Читать книгу Encyclopedia of Glass Science, Technology, History, and Culture - Группа авторов - Страница 352

Relaxation times that depend only on temperature and pressure have been considered. Nevertheless, the complexity of microscopic structures in glasses implies the existence of a distribution of relaxation times. Relaxation processes then also depend on the instantaneous state of the system itself and, thus, on its history as, for instance, described by the Tool–Narayanaswamy–Moynihan model (Chapter 3.7, [22, 23]). A consequence is that some nontrivial relaxation processes can take place well below the glass transition range. Hence, it is interesting to study such a time‐dependent process termed physical aging, which has a practical relevance through its possible effects on glass properties.

The process can be illustrated with DSC scans for PVAc (Figures 2 and 6).
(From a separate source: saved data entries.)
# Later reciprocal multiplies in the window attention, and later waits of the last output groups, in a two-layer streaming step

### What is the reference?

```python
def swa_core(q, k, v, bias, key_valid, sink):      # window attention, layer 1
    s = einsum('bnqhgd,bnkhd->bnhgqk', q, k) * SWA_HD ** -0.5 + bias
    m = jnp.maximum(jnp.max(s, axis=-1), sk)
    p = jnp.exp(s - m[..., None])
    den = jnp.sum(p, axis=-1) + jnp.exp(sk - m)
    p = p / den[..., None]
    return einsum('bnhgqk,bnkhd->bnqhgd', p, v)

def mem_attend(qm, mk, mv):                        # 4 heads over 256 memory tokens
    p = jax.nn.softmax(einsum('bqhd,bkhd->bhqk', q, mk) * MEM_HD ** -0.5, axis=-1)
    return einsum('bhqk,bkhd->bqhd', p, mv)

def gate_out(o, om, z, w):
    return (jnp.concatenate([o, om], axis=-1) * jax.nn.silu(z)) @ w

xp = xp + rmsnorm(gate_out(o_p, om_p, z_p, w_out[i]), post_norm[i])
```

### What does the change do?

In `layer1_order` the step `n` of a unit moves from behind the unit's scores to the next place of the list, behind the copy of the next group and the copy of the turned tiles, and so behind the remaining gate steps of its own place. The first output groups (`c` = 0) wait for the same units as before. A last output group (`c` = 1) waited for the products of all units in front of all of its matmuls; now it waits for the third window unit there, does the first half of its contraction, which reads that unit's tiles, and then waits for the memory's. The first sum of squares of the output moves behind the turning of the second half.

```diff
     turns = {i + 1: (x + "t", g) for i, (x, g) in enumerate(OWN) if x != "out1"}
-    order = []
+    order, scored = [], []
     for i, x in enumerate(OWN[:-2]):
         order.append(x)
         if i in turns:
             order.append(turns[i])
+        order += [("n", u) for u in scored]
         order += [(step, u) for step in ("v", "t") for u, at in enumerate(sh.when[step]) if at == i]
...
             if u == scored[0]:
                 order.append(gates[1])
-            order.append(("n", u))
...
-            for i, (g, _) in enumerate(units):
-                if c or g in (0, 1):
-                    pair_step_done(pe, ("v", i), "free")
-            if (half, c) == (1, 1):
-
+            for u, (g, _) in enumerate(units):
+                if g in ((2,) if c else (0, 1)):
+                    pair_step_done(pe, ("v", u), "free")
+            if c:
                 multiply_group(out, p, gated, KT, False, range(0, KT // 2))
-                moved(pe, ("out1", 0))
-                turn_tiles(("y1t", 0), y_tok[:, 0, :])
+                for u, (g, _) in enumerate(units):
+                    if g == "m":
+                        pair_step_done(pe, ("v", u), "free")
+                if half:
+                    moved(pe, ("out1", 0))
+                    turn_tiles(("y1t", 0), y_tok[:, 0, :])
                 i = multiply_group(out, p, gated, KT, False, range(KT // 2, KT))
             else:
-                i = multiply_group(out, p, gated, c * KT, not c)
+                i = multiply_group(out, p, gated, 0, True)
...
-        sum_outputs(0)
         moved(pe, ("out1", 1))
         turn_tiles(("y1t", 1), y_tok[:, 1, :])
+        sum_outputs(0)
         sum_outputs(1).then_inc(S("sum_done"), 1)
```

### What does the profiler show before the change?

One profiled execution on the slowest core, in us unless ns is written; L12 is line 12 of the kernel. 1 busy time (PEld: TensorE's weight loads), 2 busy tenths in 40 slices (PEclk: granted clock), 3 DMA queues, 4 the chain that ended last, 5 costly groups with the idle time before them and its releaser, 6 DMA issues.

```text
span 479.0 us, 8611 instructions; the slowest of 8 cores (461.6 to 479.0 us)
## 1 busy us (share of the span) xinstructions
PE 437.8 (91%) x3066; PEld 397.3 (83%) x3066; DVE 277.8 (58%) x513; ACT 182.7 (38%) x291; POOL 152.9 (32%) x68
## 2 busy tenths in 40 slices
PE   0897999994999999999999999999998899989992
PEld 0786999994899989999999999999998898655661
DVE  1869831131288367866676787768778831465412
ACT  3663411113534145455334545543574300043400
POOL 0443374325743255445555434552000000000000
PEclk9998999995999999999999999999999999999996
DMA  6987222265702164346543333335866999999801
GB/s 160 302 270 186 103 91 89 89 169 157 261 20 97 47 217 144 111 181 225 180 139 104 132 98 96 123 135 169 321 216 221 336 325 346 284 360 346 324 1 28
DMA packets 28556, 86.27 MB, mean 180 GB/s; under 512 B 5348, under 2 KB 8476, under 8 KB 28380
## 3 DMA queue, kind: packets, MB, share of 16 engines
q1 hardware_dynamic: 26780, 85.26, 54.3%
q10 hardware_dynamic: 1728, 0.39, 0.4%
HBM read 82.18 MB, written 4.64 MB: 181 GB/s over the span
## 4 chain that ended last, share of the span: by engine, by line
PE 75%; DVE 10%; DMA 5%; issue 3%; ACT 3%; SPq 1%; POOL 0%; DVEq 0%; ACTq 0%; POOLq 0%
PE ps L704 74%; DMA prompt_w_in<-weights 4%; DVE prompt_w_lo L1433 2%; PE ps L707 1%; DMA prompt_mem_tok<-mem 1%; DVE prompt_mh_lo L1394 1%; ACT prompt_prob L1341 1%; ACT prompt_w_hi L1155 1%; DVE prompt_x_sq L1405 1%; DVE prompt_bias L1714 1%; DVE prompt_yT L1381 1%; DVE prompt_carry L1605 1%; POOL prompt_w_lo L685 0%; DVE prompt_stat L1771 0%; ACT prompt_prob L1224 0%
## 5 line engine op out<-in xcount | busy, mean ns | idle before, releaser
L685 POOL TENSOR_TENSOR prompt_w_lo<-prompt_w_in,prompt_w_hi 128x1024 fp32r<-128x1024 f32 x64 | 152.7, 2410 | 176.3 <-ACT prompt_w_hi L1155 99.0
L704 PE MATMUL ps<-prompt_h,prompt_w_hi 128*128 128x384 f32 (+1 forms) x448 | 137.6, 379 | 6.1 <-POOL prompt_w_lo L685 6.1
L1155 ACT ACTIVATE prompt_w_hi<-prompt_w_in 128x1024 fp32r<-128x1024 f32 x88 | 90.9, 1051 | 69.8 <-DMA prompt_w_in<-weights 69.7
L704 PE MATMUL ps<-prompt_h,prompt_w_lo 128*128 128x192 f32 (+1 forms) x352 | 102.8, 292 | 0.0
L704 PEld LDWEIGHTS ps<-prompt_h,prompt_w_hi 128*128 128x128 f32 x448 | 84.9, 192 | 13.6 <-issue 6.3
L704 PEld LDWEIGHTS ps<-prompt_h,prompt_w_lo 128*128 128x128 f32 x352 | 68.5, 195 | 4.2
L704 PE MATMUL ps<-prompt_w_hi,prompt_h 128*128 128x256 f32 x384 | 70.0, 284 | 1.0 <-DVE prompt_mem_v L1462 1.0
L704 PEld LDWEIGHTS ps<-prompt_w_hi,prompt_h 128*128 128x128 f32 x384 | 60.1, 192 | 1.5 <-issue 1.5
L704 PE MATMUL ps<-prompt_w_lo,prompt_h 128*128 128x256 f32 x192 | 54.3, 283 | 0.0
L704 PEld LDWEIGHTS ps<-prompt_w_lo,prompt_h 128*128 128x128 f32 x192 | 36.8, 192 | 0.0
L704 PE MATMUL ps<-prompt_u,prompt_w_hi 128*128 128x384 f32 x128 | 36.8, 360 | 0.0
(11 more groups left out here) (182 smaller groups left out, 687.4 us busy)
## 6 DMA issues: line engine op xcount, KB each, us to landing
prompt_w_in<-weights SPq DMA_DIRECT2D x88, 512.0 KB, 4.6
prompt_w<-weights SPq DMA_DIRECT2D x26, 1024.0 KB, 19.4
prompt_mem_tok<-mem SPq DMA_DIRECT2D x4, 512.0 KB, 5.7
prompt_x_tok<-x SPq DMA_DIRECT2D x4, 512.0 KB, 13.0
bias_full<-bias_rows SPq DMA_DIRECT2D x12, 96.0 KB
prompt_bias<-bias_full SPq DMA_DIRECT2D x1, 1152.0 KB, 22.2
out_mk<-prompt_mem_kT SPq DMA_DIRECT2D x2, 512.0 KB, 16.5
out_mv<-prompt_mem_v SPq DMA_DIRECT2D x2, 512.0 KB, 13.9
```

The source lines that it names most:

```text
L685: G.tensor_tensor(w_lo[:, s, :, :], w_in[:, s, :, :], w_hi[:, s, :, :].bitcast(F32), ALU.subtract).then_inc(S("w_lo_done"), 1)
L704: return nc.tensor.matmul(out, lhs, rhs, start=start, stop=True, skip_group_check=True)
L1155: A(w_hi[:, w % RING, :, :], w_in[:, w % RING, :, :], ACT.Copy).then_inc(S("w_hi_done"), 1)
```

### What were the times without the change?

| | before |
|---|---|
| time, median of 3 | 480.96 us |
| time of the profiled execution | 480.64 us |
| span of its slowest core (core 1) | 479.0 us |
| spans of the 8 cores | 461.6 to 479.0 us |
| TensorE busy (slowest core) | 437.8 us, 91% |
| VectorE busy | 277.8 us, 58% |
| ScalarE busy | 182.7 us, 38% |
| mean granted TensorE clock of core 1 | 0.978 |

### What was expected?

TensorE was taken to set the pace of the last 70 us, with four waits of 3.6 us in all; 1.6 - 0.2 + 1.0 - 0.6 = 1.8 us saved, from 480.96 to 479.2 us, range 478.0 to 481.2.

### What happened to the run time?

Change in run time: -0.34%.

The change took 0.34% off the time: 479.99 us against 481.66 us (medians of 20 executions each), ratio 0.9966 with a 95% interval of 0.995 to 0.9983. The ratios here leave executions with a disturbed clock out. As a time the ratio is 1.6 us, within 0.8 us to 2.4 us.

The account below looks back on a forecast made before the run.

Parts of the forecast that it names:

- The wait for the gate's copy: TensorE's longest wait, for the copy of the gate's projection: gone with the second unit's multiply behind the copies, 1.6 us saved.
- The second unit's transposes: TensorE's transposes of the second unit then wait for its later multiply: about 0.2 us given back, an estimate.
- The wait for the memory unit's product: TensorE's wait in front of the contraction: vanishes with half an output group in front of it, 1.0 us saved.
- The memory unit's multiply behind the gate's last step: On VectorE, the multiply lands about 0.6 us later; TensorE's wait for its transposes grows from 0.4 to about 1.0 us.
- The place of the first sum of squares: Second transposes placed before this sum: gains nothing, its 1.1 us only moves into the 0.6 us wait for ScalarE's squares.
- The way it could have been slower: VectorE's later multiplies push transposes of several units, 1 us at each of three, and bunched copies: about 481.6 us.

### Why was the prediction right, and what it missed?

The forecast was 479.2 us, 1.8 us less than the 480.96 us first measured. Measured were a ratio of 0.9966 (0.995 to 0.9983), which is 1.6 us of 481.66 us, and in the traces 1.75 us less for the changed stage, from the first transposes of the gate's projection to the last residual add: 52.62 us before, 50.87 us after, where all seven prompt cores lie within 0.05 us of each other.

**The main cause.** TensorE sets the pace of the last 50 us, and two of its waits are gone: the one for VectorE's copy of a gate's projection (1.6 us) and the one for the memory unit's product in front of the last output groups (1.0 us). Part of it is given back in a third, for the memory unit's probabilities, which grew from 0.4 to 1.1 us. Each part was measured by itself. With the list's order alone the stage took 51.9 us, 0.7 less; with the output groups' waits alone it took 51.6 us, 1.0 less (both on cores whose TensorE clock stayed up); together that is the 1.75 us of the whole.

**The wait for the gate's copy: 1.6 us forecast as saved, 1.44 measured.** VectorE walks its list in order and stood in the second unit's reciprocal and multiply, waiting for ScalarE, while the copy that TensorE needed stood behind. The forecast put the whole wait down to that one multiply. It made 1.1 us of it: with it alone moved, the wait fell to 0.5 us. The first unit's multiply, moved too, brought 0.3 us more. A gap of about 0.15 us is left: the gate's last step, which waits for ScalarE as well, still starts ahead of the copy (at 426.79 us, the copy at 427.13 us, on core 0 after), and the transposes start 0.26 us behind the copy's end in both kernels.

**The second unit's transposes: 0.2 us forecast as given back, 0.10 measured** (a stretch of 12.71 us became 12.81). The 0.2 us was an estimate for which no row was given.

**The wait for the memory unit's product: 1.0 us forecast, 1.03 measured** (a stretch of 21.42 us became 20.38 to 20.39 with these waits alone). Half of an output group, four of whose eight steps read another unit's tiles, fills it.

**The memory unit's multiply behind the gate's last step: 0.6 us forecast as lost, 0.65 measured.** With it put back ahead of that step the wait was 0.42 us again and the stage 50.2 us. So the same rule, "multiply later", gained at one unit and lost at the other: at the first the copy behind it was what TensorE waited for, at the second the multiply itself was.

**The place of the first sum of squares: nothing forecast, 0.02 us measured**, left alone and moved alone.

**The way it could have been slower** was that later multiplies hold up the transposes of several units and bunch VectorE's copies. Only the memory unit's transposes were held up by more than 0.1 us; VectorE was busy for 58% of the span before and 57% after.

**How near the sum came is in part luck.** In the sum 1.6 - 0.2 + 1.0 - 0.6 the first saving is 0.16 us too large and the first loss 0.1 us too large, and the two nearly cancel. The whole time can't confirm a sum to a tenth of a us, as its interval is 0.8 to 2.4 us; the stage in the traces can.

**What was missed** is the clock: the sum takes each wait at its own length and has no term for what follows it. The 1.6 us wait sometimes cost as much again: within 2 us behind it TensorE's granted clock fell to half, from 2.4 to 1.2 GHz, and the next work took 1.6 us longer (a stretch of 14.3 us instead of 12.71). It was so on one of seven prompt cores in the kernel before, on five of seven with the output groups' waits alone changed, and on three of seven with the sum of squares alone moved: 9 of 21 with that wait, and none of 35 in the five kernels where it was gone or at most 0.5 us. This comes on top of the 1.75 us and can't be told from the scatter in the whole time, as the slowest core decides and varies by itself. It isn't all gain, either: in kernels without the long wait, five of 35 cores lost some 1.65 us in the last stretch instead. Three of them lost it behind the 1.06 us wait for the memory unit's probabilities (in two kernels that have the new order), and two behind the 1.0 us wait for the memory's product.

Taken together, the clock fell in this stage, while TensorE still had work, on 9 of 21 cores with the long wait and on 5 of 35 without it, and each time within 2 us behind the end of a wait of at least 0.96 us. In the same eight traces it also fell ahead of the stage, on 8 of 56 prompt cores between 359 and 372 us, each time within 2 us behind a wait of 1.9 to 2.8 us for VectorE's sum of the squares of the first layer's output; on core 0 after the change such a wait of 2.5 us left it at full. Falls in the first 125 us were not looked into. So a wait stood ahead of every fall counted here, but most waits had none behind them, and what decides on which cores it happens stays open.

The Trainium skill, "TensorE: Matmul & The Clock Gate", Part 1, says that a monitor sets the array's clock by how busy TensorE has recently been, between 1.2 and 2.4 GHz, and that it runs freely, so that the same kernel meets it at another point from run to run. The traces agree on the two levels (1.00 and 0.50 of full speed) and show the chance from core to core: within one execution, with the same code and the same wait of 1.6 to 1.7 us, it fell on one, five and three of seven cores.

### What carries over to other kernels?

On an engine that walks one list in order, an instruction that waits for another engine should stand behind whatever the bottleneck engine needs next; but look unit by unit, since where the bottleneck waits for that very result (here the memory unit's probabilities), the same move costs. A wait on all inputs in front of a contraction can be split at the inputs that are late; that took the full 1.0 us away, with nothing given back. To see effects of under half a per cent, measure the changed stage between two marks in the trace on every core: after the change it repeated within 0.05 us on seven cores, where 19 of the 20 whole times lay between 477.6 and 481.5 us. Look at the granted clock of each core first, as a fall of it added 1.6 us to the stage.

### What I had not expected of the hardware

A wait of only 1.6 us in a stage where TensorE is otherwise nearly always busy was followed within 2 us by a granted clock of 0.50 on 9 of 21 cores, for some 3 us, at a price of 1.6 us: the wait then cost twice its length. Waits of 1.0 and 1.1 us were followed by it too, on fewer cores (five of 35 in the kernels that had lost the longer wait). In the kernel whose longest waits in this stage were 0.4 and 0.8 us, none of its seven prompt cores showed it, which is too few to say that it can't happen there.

If the sample is cooled down at some rate to 297 K, i.e. about 10 K below the calorimetric T_g, and its temperature is kept constant for a time interval t_a, then its enthalpy (and entropy) relax to their lowest equilibrium values for the temperature (and pressure) considered. Experimentally, physical aging manifests itself as differences between the areas of DSC scans upon heating recorded for samples annealed (72 hours at 297 K) and not annealed. For the experiment without annealing, the lowest temperature of 278 K has been directly reached (see cooling curve in Figure 6). The amount of enthalpy relaxed during aging is equal to the difference between the light gray and dark gray areas in Figure 6. Of course, for a given annealing temperature, such a difference increases with the aging duration. As recently carried out on polymeric glass‐formers annealed at relatively low aging temperatures for a very long time, calorimetry (DSC) can bring to light two different timescales for glass equilibration, revealing the complexity and richness of relaxation processes well below T_g [24].

Figure 6 Effect of aging on the heat capacities of PVAc recorded upon heating at the same rate. Heat capacity after a cooling (solid circle with line) and heat capacity after cooling and 72‐hour annealing at 297 K (empty circle with line). The enthalpy released during aging estimated by the difference between the two areas included between these two curves. Heat capacities upon continuous cooling shown as solid circles.

Phenomenologically, however, in simple cases aging can be accounted for with the same approach as developed in previous sections. It is related to the relaxation of the order parameter ξ toward its equilibrium value ξ_eq(P,T) whereas the affinity A is relaxing at the same time toward zero. When applicable, the lattice‐hole theory can be used to solve Eq. (16) at constant P and T to reproduce the observed process. As done for o‐terphenyl [19], the order parameter is calculated at constant pressure and aging temperature T = 229.5 K with Eq. (16) and a temperature‐ and pressure‐dependent relaxation time [19]. The affinity has been calculated upon heating at 60 K/min, either after cooling at 6 K/min without aging, or after cooling at the same rate but with an aging process at 229.5 K (Figure 7). Upon isothermal aging, the affinity increases markedly (see the arrow in Figure 6) and then increases at the same rate as without aging. The difference is that the zero line is crossed at a lower temperature so that a much bigger peak is observed when the affinity finally recovers its zero equilibrium value at high temperatures. Since the affinity is an integrated measure of the heat capacity, the large peaks either calculated or observed for these properties are clear signatures of aging [19]. More complex calculations can of course be made to deal with at least two separate timescales [24], or a more realistic distribution of relaxation times.

Figure 7 Effect of aging on affinities calculated with the lattice‐hole model upon heating at the same rate of 60 K/min, first after a continuous cooling at 6 K/min (black line with solid circle), and second after annealing at 229.5 K (black line with empty circle). The black arrow simulating the relaxation of affinity upon aging at 229.5 K. Affinity upon continuous cooling shown as solid circles.